Post apocalyptic listener with some thrillers mixed in. Follow me on twitter at @drewsant
The fifth book in the Old Man’s War series, “The Human Division” continues the story of the CDF and this time focuses in on their dealings and diplomacy with earth and other races. It’s an interesting premise that really adds to the story, but because of that it lacks some of the action and smart retorts that made the other books so engaging (especially when not featuring Harry, Hart at al). Overall the book was good, but not at good (or as much fun) as the first three, but it does advanced the story a great deal and leaves a very large runway at the end for the next in the series of books so you know the battle may be done but the war is far from over.
The narration by Mr. Dufris is nearly perfect except that people who are never in the same scenes sound alike. His narration really brought the book to life.
I did not like the episode format - at all. This book lacks a smooth narrative flow on account of this gimmick.
After reading Old Man's War (one of the very best recent science fiction novels) and a couple of the sequels, I was expecting something similar.

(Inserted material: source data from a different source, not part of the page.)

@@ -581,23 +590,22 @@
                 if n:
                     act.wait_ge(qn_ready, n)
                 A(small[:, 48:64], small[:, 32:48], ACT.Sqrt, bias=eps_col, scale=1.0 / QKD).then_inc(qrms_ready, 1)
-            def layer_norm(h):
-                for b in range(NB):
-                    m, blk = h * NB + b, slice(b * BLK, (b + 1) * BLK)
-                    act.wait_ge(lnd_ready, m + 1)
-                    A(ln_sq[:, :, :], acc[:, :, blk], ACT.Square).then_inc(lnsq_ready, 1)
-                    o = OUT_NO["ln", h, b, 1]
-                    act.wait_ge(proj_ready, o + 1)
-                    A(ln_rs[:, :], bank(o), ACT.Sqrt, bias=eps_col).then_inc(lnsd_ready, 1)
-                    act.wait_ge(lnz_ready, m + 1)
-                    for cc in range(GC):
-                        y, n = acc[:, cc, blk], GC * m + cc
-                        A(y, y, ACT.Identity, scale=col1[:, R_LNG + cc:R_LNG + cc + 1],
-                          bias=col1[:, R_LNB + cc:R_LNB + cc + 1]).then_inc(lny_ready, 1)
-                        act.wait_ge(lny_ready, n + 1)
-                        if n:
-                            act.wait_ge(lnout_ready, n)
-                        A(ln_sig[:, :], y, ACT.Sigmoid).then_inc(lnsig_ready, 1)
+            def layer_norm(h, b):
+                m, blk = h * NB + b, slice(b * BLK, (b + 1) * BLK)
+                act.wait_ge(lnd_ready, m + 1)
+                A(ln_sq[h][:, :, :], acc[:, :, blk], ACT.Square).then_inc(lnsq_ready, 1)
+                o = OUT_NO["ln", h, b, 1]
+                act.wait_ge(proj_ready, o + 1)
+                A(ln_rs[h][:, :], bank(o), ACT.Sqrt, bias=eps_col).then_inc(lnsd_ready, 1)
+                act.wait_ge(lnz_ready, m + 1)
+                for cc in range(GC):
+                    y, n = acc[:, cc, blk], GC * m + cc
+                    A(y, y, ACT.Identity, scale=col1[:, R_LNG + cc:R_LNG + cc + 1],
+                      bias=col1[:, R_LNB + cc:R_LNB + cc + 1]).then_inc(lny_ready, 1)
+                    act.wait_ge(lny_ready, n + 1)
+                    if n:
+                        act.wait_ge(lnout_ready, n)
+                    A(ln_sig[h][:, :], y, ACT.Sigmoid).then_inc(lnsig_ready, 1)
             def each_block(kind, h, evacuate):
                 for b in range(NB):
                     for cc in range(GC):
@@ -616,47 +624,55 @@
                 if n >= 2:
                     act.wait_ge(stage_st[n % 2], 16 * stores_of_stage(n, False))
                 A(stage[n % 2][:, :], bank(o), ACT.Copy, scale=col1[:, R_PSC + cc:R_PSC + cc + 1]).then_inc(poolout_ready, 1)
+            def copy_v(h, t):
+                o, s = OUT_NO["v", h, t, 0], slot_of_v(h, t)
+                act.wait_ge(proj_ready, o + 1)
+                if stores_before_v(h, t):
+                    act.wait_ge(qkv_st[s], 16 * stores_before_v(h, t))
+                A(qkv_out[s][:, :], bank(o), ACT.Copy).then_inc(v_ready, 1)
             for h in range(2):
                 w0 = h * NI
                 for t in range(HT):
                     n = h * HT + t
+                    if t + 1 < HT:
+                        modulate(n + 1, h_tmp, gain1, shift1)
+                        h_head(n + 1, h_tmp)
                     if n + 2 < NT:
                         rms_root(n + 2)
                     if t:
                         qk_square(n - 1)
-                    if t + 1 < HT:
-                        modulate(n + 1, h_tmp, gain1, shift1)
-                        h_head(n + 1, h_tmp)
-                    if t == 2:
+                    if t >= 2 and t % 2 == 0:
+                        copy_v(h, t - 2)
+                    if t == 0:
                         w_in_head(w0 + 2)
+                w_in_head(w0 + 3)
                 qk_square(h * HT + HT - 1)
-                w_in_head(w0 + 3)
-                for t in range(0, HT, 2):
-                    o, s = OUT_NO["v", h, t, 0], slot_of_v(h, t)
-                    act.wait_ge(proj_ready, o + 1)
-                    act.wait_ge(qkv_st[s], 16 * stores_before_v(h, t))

However, this is not in the same league. The characters are boring and their motivations, dialogue and interactions are not believable. It simply does not reflect how people actually behave.

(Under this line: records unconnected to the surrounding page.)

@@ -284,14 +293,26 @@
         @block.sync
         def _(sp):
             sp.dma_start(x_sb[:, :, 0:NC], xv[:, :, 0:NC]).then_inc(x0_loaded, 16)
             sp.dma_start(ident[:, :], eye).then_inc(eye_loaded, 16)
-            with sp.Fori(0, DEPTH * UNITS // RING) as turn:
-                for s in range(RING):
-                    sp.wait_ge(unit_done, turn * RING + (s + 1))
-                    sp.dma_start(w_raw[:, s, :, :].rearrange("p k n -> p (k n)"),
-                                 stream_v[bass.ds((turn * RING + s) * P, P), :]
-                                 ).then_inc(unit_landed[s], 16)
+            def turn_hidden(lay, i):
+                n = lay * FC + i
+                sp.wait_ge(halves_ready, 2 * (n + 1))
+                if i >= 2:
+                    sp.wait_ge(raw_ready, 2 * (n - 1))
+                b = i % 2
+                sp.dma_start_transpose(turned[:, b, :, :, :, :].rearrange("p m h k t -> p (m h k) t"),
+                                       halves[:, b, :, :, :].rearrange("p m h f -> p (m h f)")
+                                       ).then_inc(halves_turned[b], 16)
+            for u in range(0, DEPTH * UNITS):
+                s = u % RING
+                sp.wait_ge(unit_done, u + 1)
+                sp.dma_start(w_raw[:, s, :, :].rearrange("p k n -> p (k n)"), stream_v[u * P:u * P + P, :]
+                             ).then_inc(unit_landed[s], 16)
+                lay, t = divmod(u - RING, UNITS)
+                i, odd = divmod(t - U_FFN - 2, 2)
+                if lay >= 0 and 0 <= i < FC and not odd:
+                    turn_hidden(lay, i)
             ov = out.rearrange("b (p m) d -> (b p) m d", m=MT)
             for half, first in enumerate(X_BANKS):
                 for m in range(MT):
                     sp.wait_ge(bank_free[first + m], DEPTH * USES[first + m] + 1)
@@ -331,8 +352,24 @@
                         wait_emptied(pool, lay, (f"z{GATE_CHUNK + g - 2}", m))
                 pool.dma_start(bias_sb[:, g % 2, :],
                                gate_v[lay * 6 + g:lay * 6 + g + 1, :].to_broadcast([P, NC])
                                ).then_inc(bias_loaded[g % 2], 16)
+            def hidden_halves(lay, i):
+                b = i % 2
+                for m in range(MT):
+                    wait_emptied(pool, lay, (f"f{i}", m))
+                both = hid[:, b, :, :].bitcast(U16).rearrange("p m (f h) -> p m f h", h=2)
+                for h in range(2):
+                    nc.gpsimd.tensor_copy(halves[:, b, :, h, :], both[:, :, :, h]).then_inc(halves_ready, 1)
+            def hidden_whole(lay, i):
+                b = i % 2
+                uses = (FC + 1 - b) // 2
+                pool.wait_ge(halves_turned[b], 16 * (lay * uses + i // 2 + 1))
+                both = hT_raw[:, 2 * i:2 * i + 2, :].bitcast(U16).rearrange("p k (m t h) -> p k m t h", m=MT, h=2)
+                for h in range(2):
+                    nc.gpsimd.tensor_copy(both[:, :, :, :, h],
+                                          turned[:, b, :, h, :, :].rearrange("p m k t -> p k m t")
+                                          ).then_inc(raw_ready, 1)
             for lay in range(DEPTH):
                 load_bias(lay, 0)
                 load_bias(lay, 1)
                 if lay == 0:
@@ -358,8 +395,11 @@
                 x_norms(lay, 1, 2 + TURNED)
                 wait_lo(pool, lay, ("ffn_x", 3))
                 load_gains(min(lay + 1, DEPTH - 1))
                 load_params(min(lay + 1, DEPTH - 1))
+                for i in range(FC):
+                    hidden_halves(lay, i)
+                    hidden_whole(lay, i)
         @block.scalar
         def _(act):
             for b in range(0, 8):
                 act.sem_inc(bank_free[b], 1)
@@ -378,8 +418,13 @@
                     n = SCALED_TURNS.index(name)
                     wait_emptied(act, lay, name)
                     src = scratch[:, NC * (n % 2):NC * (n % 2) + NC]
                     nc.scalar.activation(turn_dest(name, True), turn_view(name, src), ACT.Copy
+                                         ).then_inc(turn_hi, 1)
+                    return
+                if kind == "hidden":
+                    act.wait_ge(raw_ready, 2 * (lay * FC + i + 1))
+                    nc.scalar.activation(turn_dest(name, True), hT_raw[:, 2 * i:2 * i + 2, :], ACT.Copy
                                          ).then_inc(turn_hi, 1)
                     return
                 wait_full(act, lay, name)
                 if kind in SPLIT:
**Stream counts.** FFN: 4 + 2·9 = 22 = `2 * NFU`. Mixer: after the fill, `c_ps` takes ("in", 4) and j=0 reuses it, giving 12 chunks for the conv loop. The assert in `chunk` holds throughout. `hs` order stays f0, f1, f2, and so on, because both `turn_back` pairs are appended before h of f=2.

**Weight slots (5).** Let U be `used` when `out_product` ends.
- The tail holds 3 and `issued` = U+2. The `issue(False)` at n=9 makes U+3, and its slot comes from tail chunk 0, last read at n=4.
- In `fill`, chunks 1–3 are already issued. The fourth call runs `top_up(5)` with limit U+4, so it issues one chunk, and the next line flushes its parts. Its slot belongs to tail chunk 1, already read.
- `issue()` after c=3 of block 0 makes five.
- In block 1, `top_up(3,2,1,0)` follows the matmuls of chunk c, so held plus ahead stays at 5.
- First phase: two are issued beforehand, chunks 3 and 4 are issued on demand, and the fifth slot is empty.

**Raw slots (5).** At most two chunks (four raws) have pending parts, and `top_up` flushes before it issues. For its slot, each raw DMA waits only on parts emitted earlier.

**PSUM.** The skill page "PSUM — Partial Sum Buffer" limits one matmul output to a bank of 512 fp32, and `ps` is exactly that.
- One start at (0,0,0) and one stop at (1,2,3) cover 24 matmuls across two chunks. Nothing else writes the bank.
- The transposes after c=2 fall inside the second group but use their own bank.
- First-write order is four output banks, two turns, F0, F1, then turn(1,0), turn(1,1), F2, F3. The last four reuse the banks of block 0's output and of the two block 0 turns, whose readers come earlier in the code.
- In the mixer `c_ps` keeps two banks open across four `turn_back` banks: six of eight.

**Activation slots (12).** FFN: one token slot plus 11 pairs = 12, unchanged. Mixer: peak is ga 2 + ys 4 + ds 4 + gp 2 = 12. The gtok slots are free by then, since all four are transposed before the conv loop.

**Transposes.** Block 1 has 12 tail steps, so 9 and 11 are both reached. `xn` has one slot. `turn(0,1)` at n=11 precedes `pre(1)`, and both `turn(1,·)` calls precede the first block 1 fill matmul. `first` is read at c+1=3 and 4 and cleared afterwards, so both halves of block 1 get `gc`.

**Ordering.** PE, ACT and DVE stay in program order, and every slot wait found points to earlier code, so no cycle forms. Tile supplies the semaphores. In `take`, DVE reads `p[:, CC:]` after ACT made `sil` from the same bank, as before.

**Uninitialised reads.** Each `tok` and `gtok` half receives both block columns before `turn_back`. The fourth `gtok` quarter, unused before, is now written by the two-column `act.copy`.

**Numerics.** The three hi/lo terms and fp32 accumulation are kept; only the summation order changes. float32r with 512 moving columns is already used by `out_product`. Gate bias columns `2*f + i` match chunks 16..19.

Have a renewed interest in books after falling in love with audio books. I am listening to all different genres and exploring different authors.

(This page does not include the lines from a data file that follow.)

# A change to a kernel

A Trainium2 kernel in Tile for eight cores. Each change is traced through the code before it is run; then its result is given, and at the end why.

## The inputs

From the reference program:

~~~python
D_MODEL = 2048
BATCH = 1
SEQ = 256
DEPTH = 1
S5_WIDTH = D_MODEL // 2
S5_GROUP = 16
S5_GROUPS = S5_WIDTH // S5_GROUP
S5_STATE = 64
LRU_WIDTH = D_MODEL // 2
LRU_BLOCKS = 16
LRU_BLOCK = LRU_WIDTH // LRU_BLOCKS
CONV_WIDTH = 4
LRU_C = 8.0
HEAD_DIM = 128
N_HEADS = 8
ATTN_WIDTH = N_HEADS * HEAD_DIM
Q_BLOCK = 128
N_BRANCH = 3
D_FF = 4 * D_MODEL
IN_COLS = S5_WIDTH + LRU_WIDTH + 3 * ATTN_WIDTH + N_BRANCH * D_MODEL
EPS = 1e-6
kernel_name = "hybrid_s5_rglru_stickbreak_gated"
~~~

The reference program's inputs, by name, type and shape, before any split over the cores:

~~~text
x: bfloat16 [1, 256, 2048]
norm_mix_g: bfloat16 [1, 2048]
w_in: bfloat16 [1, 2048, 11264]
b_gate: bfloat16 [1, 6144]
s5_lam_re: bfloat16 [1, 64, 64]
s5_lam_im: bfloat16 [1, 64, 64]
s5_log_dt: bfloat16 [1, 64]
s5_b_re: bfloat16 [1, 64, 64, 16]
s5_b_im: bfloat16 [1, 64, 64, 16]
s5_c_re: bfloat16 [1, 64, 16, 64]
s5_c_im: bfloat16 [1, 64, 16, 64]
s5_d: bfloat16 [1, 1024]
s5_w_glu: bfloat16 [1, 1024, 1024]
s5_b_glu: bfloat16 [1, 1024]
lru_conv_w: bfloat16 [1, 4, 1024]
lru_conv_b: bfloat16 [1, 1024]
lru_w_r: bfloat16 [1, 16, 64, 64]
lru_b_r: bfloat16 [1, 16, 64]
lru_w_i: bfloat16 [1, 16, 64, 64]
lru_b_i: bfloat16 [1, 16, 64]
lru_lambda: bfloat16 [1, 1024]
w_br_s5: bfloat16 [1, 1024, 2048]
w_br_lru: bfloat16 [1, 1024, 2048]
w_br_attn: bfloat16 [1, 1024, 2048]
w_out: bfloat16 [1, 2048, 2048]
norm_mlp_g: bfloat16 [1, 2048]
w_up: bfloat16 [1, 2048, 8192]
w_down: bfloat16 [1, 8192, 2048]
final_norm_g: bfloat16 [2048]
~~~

This is actually probably more like a 3.5 star read. I read "The B team" which is the first episode of the full book - "The Human Division." Since I started the book, I wanted to finish it. I never considered myself as a sci-fi reader, but I did like it. When there is no Star Trek, Firefly, or Battlestar Galactica on tv to fill my sci-fi fix -- this book filled the void. I liked the characters and the relationship between them. The only criticism is that "he said, she said, he said" that is constant through the audible version.
One note for audible listeners --- this book is sold in episodes. I purchased several episodes before I realized that they were available in the full book.
The overall story ark of the book was very short, but the individual stories felt almost cookie cutter and were written like stand alone stories put into a collection. Each individual story did little more than introduce numerous new characters and then drop many when the next story starts. about halfway through the book i was wondering if i was going to find out anymore about who or what was behind the hinted at plot, but we never feel like we find out more than what we knew 1/3 of the way into the book.
By now I think most every one in the Old Mans War series has the same sarcastic nature, just to different degree's. I'm feeling a lack of depth.
Scalzi is a good writer and Dufris is one of my favorite narrators and even the story's plot is good. But, it's written like a screen-play. For example, imagine that there are 4 soldiers discussing the enemy:Jack said, "Let's move out". BIll said," OK". Dave said, "Great!". But, Larry said, "I don't think we've thought this through", and looked down at his feet. Jack said, "What's on your mind Larry"? Dave said, " Yea Larry, why not"!? Bill snorted .
Seriously, and it goes on that way through most of the book. Maybe Scalzi should re-write it as a novel.